High Demand For Cashews Should Spur Processing Efforts, Report Says

Increasing worldwide demand for cashew nuts would facilitate a profitable processing industry for Cambodia and increase returns for farmers, according to a new report released yesterday.

Released by the International Finance Corporation, European Union and Ministry of Industry, Mines and Energy, the report entitled “Prospects for Cambodia’s Cashew Sub-sector” shows that the cashew industry could spur revenues of at least $30 million a year if the country’s estimated 60,000 tons of cashew produce are processed locally.

“Cambodia has good quality in-shell cashew nuts available which are currently exported to Vietnam for shelling, thus losing a major opportunity to add value,” the report says.

The report shows that while most cashew nut farming takes place in West Africa and India, Vietnam is the largest exporter and processor of the product.

Experts say there is an opening for Cambodia to compete in the region by implementing simple and cheap measures such as village- or commune-based shelling plants, especially as it currently stands as the world’s eleventh largest producer.

“One of the beauties of cashews is that globally there is high demand,” said Charles Schneider, head of office for the International Finance Corporation in Cambodia during a speech at the report’s launch in Phnom Penh yesterday.

He added there was a safety in cashew nuts as they are a rather expensive snack food fit for niche markets keen on organic food types.

The cashew nut market “hasn’t suffered some of the pricing fluctuations as some of the other commodities,” he said.

But in order to tap into niche markets that buy organic produce, Cambodian cashew producers still need to be certified by an independent body, he said.

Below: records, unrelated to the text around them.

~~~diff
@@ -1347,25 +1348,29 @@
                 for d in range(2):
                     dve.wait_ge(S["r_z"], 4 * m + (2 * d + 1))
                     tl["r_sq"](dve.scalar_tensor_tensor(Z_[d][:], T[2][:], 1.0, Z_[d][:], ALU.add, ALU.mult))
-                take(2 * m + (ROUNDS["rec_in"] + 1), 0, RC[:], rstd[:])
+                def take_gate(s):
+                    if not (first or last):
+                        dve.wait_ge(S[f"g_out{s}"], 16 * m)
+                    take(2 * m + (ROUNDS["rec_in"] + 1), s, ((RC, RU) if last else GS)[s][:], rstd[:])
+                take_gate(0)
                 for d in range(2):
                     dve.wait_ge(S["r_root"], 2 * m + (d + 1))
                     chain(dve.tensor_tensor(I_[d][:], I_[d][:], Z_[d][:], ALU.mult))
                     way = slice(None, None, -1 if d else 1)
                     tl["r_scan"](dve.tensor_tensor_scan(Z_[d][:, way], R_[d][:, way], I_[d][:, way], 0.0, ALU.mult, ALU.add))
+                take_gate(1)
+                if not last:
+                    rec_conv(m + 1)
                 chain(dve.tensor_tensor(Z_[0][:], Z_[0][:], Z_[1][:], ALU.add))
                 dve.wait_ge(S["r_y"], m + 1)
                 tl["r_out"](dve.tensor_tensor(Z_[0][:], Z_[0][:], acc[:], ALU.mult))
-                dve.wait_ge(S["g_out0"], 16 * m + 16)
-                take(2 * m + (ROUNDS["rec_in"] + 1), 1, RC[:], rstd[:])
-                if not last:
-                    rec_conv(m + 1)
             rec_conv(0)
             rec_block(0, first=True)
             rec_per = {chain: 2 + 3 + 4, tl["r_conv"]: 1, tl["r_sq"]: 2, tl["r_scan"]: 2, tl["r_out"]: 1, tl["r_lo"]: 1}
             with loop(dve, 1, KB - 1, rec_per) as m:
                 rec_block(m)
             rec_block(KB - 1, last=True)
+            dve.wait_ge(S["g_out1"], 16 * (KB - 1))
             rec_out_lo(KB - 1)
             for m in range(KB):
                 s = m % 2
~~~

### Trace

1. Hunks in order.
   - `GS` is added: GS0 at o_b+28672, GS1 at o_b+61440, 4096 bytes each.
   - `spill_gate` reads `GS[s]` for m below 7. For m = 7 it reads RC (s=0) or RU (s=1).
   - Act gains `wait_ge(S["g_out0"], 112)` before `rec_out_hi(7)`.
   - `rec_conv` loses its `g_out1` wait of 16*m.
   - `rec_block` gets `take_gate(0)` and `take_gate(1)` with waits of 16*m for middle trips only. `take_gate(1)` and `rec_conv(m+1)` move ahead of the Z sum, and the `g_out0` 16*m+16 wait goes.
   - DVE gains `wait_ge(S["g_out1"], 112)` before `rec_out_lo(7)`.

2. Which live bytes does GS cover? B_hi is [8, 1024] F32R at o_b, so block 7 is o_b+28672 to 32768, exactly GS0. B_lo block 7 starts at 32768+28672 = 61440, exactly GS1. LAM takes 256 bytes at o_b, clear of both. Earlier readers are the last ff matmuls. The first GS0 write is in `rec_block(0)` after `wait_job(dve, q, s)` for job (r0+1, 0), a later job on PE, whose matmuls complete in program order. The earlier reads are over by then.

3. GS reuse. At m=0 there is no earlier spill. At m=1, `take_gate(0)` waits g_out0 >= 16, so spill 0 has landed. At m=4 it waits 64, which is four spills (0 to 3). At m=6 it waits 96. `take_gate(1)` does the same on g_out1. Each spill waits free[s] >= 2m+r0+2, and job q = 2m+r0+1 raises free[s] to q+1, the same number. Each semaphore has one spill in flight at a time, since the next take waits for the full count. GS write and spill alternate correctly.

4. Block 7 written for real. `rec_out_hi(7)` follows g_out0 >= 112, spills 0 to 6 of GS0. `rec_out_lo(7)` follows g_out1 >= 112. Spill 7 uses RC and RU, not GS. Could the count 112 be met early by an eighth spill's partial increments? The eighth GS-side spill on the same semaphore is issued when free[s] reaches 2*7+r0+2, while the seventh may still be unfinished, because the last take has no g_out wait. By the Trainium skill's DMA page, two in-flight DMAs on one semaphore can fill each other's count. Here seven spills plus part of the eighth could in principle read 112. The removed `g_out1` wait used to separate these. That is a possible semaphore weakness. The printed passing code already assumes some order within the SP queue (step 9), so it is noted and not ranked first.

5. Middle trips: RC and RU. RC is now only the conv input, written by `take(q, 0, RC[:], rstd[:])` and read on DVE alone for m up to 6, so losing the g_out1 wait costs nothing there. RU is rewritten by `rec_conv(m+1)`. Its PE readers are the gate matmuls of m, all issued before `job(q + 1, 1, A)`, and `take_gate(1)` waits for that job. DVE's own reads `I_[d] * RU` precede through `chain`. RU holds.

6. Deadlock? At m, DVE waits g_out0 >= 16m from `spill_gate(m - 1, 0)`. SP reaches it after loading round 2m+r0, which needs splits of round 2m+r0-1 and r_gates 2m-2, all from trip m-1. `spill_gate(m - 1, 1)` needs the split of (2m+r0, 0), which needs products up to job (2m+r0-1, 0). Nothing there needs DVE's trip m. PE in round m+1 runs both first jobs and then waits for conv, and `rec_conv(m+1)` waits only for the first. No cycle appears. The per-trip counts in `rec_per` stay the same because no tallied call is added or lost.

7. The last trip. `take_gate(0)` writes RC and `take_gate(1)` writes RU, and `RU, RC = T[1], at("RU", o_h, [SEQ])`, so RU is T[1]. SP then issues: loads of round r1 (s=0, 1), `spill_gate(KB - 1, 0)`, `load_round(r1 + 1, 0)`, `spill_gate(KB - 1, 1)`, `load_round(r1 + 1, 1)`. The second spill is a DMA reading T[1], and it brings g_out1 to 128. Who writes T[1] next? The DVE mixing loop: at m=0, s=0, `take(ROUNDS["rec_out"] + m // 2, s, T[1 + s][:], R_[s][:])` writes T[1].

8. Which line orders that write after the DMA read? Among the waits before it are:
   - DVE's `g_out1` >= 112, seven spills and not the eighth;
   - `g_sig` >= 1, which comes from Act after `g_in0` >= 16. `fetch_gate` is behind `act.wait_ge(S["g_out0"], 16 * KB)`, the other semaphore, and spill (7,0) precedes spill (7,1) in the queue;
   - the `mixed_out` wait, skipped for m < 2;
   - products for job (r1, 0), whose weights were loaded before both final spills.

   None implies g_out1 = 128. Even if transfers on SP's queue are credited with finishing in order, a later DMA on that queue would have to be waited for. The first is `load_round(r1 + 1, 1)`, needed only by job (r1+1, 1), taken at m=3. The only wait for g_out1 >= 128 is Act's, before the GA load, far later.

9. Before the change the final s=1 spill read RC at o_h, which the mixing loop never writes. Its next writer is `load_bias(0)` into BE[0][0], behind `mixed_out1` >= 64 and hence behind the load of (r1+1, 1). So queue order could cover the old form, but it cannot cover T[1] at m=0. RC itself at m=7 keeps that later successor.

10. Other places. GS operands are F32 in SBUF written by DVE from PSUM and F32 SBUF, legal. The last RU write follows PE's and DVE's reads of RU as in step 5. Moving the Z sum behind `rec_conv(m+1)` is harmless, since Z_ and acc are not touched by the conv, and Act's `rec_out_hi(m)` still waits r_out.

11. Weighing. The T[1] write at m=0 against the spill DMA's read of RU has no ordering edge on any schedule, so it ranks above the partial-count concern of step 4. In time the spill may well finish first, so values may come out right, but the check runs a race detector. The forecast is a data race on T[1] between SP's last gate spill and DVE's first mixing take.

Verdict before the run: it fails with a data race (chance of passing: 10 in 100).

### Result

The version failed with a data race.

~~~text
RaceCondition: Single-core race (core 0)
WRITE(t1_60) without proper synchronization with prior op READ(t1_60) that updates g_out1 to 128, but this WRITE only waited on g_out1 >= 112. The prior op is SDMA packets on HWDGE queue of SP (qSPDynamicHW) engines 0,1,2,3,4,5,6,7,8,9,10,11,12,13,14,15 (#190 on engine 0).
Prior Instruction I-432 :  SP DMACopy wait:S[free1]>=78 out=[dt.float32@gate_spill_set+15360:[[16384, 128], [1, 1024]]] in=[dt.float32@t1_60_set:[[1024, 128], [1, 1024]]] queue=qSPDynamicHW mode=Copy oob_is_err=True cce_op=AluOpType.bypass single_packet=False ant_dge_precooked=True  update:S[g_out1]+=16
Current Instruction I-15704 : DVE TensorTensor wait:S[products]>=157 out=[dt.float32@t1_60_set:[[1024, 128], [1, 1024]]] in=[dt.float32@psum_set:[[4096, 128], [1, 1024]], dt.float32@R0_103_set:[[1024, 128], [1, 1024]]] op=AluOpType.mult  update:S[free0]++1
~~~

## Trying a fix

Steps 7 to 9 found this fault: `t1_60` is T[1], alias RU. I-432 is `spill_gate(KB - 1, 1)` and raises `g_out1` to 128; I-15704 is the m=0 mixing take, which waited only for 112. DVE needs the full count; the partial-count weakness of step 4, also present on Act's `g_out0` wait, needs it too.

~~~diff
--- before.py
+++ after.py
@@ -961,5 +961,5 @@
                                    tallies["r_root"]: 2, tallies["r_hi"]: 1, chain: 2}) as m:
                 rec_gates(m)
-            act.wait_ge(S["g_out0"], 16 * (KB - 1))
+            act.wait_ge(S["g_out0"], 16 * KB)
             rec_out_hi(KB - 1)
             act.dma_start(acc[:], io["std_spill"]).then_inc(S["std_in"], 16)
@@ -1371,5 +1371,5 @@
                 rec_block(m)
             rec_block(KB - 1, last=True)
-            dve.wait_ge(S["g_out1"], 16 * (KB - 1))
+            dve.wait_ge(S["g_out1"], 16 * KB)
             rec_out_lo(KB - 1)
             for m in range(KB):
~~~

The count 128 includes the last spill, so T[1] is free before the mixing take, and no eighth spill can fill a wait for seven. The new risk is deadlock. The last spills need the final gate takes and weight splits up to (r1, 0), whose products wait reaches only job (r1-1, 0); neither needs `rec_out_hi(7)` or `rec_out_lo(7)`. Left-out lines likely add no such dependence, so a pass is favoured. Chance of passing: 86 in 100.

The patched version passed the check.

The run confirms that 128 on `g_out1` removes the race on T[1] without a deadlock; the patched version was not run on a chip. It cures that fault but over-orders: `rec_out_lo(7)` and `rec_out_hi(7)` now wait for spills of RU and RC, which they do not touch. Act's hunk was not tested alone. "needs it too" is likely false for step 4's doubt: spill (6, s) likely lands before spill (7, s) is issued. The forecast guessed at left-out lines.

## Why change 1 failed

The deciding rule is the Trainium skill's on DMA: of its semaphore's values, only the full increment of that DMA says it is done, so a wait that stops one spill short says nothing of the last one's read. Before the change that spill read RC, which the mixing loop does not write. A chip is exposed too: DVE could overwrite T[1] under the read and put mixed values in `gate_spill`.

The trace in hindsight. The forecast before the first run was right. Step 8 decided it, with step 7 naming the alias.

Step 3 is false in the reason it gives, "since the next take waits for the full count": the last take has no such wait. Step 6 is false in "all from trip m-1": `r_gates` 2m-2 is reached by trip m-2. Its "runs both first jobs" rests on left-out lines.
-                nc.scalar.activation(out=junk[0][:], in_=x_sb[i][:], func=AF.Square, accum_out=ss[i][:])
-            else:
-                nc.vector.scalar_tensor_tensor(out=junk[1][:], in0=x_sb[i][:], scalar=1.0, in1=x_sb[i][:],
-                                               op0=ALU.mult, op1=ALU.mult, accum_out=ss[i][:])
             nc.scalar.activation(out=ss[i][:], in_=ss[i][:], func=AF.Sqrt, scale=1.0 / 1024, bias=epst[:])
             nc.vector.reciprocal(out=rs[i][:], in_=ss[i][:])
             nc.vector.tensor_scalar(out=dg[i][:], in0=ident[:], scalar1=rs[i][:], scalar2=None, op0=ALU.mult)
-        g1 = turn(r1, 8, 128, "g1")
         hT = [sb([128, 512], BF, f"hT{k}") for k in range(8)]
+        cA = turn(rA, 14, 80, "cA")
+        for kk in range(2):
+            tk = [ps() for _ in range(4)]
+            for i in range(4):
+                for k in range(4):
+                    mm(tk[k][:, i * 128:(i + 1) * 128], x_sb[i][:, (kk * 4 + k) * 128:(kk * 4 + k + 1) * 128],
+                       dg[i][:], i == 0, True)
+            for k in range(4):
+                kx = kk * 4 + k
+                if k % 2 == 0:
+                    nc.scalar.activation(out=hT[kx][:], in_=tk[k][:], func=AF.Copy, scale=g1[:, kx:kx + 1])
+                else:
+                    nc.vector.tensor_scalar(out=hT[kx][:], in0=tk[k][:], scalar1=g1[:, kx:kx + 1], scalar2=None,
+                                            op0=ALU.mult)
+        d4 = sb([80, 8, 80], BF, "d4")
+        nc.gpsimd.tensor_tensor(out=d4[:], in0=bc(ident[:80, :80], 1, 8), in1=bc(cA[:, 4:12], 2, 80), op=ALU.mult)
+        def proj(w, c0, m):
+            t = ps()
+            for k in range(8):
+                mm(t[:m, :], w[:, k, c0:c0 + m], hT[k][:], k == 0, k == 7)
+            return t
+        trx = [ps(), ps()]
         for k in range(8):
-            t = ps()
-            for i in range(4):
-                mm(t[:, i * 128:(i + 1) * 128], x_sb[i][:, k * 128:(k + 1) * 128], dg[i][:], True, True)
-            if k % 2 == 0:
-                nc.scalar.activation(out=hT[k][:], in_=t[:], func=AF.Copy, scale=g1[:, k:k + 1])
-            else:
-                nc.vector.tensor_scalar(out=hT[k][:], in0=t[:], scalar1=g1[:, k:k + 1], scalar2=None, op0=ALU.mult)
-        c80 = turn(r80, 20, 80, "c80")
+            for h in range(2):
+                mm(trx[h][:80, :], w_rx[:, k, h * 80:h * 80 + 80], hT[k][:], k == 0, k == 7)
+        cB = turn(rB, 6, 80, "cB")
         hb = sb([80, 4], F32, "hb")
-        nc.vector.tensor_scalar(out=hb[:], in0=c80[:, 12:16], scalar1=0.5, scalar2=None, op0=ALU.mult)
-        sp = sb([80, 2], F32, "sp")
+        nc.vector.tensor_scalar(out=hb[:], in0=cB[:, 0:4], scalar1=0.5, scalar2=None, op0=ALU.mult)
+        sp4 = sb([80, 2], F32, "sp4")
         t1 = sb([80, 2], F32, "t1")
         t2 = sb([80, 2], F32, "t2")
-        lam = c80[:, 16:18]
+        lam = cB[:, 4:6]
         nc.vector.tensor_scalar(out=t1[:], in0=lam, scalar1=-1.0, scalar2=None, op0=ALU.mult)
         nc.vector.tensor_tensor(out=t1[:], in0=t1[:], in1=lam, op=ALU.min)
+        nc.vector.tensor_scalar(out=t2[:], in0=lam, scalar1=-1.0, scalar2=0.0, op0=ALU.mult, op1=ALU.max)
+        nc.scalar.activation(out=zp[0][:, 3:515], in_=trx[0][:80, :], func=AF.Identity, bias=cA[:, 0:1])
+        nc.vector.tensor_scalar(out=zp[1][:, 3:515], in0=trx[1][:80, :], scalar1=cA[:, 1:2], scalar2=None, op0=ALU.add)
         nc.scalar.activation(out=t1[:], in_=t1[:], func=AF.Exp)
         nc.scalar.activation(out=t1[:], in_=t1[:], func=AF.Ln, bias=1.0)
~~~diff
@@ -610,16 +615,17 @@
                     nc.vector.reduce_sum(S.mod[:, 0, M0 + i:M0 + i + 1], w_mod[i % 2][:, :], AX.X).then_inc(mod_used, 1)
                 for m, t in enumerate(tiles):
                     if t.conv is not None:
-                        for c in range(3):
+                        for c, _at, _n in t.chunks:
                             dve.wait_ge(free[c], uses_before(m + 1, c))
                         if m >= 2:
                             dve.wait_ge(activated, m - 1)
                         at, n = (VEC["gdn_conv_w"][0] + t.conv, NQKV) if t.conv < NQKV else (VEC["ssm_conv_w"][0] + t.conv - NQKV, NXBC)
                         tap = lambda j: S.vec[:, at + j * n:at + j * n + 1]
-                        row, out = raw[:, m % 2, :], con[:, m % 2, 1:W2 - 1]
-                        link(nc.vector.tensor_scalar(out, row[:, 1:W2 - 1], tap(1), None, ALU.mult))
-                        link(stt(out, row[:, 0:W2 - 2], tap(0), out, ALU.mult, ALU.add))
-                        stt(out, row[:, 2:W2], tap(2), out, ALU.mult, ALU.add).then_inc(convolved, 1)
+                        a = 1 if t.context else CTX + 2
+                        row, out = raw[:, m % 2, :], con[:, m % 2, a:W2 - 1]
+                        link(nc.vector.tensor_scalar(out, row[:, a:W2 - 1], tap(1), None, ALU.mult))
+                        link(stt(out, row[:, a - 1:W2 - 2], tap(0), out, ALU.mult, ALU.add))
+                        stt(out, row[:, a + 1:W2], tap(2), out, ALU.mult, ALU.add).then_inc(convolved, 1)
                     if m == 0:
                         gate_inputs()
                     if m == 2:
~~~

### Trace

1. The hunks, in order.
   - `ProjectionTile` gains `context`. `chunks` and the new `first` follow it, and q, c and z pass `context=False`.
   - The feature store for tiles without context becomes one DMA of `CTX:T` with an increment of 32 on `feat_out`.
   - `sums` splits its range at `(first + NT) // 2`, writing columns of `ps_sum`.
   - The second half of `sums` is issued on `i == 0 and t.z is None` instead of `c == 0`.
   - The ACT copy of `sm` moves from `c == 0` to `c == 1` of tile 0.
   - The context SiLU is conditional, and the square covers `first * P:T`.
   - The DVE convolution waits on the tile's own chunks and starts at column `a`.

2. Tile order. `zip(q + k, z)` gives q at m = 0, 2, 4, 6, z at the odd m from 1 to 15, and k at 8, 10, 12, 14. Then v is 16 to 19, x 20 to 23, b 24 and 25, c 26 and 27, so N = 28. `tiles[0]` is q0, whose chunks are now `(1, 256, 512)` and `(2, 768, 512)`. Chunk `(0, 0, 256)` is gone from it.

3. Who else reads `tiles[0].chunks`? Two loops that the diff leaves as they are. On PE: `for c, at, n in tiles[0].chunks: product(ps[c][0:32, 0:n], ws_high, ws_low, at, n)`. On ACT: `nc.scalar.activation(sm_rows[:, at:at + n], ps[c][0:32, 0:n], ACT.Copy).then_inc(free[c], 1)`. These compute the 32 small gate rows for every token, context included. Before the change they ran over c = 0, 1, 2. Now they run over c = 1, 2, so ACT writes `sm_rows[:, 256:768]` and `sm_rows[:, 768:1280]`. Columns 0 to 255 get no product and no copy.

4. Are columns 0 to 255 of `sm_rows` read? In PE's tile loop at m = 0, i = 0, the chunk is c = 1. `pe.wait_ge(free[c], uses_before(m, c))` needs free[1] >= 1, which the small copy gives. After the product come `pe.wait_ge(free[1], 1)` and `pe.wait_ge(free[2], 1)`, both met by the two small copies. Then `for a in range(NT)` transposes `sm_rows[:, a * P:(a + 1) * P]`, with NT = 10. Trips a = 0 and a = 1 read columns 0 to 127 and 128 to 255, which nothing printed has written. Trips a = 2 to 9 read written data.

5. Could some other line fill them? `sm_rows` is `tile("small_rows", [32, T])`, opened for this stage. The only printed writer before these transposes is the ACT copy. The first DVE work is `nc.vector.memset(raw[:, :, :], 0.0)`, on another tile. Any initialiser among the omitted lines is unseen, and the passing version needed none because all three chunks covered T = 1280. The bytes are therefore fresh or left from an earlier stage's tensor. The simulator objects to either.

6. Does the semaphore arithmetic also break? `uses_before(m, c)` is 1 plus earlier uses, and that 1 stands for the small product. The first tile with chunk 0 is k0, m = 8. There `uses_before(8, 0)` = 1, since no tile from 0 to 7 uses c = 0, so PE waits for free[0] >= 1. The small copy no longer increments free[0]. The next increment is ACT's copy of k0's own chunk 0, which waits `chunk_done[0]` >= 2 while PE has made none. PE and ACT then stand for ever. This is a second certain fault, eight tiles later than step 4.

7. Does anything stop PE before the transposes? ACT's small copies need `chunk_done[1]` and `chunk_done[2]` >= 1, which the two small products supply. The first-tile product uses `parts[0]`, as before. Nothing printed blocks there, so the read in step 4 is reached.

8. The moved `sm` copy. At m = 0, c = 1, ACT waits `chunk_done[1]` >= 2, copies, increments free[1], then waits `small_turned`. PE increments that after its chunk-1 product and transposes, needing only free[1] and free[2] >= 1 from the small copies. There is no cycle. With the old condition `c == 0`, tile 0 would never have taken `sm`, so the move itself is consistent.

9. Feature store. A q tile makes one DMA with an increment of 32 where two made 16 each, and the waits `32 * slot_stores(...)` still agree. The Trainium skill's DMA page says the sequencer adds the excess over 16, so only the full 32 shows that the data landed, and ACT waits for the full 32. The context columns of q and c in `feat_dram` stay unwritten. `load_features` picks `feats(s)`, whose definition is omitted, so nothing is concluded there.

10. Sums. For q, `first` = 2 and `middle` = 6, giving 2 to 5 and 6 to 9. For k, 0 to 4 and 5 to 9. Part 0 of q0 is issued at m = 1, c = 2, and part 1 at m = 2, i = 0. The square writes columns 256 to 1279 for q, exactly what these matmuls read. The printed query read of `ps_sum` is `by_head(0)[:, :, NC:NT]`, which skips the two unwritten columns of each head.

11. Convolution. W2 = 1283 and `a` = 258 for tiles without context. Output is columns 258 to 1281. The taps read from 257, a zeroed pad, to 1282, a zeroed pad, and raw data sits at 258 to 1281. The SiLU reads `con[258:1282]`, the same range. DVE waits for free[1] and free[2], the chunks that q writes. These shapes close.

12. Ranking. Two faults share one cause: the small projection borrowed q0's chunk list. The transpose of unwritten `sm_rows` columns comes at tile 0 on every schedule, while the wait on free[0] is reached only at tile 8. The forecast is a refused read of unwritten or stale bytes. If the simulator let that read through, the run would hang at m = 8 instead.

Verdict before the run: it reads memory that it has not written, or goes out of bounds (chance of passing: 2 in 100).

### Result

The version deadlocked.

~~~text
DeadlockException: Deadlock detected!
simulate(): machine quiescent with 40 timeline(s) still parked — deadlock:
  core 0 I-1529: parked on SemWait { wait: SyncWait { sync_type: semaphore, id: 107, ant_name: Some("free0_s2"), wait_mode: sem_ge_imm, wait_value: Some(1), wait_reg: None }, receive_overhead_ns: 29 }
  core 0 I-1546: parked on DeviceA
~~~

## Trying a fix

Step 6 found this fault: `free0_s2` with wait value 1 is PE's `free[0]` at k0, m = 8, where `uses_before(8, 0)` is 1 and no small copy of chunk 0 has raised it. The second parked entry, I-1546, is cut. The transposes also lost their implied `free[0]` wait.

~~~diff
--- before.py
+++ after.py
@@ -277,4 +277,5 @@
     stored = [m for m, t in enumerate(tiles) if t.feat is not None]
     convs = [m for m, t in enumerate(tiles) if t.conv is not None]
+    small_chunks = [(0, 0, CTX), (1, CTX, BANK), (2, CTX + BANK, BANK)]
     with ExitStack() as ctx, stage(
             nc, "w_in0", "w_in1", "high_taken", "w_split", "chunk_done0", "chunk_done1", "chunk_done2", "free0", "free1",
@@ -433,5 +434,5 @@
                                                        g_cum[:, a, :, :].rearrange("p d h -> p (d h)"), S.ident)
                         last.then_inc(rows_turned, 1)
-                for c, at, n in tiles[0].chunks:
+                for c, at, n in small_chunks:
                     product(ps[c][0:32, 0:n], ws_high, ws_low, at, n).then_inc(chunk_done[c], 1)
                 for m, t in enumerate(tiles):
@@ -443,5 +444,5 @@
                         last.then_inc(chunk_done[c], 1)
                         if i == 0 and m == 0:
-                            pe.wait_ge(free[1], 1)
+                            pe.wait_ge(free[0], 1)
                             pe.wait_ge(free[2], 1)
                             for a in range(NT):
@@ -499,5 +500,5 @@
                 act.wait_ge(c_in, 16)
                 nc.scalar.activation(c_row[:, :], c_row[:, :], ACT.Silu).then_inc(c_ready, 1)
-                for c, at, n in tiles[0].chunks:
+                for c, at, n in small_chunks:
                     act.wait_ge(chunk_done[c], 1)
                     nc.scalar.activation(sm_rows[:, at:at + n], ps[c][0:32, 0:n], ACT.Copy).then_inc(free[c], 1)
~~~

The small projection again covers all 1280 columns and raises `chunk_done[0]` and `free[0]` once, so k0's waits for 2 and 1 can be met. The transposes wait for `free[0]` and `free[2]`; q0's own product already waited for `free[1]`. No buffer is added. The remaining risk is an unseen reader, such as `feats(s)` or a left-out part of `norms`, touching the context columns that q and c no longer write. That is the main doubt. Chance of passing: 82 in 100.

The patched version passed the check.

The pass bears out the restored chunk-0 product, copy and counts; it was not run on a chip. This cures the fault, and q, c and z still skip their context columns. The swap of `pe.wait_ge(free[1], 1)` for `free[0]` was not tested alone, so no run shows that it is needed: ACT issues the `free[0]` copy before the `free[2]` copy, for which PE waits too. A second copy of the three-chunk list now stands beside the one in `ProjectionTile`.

Seth Van Doorn, political and commercial affairs officer for the European Union in Cambodia, said Cambodia was in a good position to experience rapid development in the cashew sector after years of stagnant growth.

“But of course we are starting from a very low base,” he said.

Mr Van Doorn said that the EU had the potential of being a key market for Cambodian exports of cashews due to duty free status on agricultural products. The EU imports 17 percent of processed cashews worldwide, the third largest market after North America and India.

“There’s never been a better time to be in the cashew business,” said James Fitzpatrick, a cashew nut trade specialist for Ingredient Sourcing Solutions, a cashew nut trade analysis firm in Ireland.

Mr Fitzpatrick said that a current lack of technologies to shell cashews meant that manual labor was still in high demand within the sector. If Cambodia can process its current production levels of 60,000 tons, a total of 10,000 jobs could potentially open up, he said.

Moreover, processing cashew nuts domestically would massively increase the amount farmers here could earn. Unprocessed cashews tend to earn between $600 and $1,000 per ton as opposed to around $8,000 per ton for processed cashews.

And with demand in India, China, Brazil and Russia set to rise in the coming years, there is ample potential for significant profits in the sector, Mr Fitzpatrick said.